Please join us for a collaborative presentation between Christine Hume and Laura Larson: “All the Women I Know, an archive of women in acts of resistance“.
About the presentation, the artists say: “Our project, which is excerpted in my forthcoming book, Everything I Never Wanted to Know, is an image-text collaboration that archives women in the act of resisting. The work consists of small scale black and white photographs alongside alongside profiles of women that emphasize the strangeness, lived affect, and queered angles that challenge conventional ideas of selfhood, narrative, and time. We like to think of the project as a work of speculative nonfiction or experimental documentary.
The photographs and the profiles document woman-identified persons known by us, captured turning away, troubling the promise of disclosure shared by portraiture. Our approach exploits collisions and misalignments between text and image to address how power and pain move through the body and the body politic. Our stacked litanies of image and text assert complex identities for these subjects, always variable, contingent, cumulative, exploring the tensions between the collective and the individual. We seek to inhabit and metabolize the limits of representation and legibility, the gendered scripts and postures available within patriarchy. Our project takes account, on a human scale, of our connections and differences across intersectional divides and places our work in the feminist practice of connecting art making to daily life.”
Everything I Never Wanted to Know confronts two hated subjects in America: sex offenders and women’s bodies. The first section explores the national sex offender registry via intimate, local, and national perspectives, each drawing on the other to echolocate not solutions but a voice willing to complicate our ideas of justice and defend every human’s right to be treated like a member of the community. The second section shifts focus to the female body flickering between vulnerability and autonomy. Autobiographical narratives come in contact with extended riffs on Nike at Samothrace, the Frozen Charlotte doll, the Nylon Riots, and everyday acts of resistance that amplify the tensions between individual and collective experience. Cumulatively, What I Never Wanted to Know is a soft manifesto on sexuality, gender, whiteness, and violence.
Christine Hume is the author of a new collection of essays on sex offenders and women’s bodies, Everything I Never Wanted to Know, (Ohio State University Press/21st Century Essays Series, 2023) and a lyric portrait of girlhood, Saturation Project (Solid Objects, 2021), which The New York Times says, “arrives with the force of a hurricane.” Her three books of poetry—Musca Domestica, Alaskaphrenia, and Shot—earned the Barnard New Women Poets Prize, The Green Rose Award, SPD’s Best Book of the Year Award, and chapbooks have been published by Ugly Duckling Presse, Omnidawn, Essay Press, and PANK. Her collaboration with Jeff Clark, Question Like a Face (Image Text Ithaca) was named a Brooklyn Rail Best Nonfiction Book of 2017. Since 2001, she has been faculty in the Creative Writing program at Eastern Michigan University.
Laura Larson is a photographer and writer based in Columbus, OH. She’s exhibited her work extensively, at such venues as Art in General, Bronx Museum of the Arts, Centre Pompidou, Columbus Museum of Art, Metropolitan Museum of Art, Museum of Fine Arts, Houston, SFCamerawork, and Wexner Center for the Arts and her exhibitions have been reviewed in Artforum, Hyperallergic, The New York Times, The New Yorker, and Time Out New York.
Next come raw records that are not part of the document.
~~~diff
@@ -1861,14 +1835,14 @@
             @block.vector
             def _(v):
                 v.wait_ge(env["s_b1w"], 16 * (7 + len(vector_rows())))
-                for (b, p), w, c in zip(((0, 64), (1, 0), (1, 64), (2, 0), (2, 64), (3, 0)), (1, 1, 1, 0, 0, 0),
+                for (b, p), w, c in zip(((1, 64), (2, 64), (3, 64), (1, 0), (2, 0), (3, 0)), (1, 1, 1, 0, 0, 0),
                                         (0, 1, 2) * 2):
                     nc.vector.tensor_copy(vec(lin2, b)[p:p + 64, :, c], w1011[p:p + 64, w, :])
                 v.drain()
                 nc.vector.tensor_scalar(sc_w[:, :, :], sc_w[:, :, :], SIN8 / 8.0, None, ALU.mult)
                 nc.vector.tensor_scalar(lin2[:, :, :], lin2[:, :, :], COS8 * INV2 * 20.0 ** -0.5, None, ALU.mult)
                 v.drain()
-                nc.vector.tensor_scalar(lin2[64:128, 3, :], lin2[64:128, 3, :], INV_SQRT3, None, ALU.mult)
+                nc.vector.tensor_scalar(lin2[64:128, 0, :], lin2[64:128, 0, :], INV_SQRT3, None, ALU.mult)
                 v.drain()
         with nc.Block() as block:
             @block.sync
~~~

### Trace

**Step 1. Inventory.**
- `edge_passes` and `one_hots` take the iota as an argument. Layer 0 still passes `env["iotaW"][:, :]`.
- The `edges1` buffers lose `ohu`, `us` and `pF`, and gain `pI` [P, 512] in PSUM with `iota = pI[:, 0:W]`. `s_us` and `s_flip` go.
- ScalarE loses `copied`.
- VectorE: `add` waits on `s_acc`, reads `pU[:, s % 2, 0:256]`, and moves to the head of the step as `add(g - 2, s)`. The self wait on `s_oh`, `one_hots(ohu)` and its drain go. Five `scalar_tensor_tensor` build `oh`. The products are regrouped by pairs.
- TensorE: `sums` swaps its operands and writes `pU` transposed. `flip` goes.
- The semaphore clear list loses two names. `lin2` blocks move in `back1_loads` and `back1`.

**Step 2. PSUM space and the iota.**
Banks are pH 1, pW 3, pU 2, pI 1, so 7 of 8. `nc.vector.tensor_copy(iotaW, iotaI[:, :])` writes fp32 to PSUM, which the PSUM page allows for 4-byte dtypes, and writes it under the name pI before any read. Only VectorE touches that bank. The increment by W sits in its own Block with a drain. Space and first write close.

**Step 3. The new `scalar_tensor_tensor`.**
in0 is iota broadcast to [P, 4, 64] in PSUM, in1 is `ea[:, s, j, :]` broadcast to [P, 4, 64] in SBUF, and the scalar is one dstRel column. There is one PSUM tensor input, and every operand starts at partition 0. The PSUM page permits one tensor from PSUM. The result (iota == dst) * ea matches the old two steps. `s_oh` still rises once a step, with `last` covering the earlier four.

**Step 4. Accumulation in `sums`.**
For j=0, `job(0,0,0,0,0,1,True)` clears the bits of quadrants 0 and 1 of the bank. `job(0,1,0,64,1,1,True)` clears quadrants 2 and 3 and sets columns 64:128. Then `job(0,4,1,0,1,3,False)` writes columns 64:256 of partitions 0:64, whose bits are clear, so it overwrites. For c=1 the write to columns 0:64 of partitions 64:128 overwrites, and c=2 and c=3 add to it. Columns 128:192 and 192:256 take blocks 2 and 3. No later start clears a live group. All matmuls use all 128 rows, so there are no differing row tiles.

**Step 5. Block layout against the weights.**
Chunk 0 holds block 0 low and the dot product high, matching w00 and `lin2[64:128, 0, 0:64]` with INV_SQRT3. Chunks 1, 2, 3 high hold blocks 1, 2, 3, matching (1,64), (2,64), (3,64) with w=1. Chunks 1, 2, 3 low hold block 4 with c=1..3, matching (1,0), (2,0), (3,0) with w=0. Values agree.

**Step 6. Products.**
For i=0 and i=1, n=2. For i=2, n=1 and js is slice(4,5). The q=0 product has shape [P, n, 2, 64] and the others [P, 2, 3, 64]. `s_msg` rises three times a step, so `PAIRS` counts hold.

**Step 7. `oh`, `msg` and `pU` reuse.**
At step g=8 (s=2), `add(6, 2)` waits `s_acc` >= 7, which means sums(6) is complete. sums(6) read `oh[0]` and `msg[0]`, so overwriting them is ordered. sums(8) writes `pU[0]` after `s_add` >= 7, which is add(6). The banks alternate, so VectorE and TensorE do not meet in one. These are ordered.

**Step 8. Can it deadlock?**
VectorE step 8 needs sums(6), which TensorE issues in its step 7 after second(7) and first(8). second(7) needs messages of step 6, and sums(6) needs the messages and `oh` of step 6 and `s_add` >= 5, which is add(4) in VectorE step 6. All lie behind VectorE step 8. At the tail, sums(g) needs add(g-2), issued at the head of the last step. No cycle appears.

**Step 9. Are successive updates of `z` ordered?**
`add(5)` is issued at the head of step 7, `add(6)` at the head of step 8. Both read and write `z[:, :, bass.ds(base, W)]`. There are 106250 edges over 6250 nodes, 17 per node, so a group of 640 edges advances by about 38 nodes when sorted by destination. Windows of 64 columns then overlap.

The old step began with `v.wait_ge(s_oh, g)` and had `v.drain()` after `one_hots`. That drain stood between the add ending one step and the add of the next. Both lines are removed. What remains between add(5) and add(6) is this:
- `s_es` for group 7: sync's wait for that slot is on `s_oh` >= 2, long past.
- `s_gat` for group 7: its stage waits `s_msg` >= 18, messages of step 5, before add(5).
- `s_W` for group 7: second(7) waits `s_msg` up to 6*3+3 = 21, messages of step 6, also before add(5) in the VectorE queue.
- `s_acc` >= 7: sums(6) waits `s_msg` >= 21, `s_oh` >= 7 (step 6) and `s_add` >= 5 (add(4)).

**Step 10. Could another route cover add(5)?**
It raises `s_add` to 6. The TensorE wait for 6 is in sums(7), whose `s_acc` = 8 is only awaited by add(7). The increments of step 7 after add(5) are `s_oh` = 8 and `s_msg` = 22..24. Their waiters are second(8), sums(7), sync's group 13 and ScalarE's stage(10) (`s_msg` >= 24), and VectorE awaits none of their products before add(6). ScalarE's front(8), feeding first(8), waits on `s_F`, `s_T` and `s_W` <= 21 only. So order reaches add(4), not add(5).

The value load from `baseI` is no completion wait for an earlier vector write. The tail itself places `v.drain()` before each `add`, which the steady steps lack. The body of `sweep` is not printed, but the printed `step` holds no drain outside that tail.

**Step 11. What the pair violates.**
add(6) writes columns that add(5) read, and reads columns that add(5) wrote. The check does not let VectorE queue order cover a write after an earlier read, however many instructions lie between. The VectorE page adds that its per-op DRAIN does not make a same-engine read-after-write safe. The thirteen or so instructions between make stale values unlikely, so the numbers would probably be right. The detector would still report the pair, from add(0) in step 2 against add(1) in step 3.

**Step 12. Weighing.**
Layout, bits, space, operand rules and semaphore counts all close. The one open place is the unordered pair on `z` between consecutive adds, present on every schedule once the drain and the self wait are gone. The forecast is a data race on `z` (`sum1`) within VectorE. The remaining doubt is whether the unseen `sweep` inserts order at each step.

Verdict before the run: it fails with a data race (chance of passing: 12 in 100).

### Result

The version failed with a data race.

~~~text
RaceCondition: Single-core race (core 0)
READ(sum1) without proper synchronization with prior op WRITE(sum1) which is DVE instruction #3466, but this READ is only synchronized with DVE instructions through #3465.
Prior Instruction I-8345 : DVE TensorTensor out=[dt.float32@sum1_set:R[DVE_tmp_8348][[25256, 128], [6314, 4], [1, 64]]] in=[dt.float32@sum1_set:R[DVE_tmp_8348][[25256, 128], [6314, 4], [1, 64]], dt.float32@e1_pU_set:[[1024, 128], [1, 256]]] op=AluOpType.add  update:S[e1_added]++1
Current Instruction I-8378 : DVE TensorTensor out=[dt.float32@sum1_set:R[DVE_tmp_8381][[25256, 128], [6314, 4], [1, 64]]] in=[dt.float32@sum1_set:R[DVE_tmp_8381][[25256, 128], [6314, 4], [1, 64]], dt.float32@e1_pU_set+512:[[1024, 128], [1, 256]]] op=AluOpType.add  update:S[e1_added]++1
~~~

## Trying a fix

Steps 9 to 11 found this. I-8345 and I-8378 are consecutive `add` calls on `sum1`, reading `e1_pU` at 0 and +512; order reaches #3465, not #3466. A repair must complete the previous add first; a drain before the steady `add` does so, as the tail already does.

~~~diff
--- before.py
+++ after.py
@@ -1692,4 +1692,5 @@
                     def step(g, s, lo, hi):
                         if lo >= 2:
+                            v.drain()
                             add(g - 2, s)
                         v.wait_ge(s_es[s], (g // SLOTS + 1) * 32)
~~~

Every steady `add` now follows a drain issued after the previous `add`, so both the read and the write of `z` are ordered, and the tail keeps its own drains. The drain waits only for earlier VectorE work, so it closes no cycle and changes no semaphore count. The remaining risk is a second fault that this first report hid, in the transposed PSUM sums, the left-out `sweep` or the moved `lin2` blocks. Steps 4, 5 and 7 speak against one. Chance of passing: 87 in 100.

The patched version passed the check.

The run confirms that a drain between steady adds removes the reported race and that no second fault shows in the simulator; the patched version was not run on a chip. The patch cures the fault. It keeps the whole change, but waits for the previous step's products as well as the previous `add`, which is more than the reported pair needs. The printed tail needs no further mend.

Her work is held in the collections of Allen Memorial Art Museum, Deutsche Bank, Margulies Collection, Metropolitan Museum of Art, Microsoft, Museum of Fine Arts, Houston, New York Public Library, and Whitney Museum of American Art. Hidden Mother (Saint Lucy Books, 2017), her first book, was shortlisted for the Aperture-Paris Photo First Photo Book Prize. Larson organized a companion exhibition—the first to be devoted to this vernacular subject of hidden mother photography to be presented in the U.S.—which traveled from 2014-16 to Blue Sky Gallery, Palmer Museum of Art, Allen Memorial Art Museum, and Kennedy Museum of Art. She is the recipient of grants from Greater Columbus Arts Council, Ohio Arts Council and the New York Foundation of the Arts, and of residency fellowships from MacDowell Colony, Santa Fe Art Institute, and Ucross Foundation. Her work is represented by Contemporary Art Matters in Columbus, OH. Larson’s second book, City of Incurable Women, was published this year by Saint Lucy Books. She is currently at work on a collaborative book project with writer Christine Hume, All the Women I Know.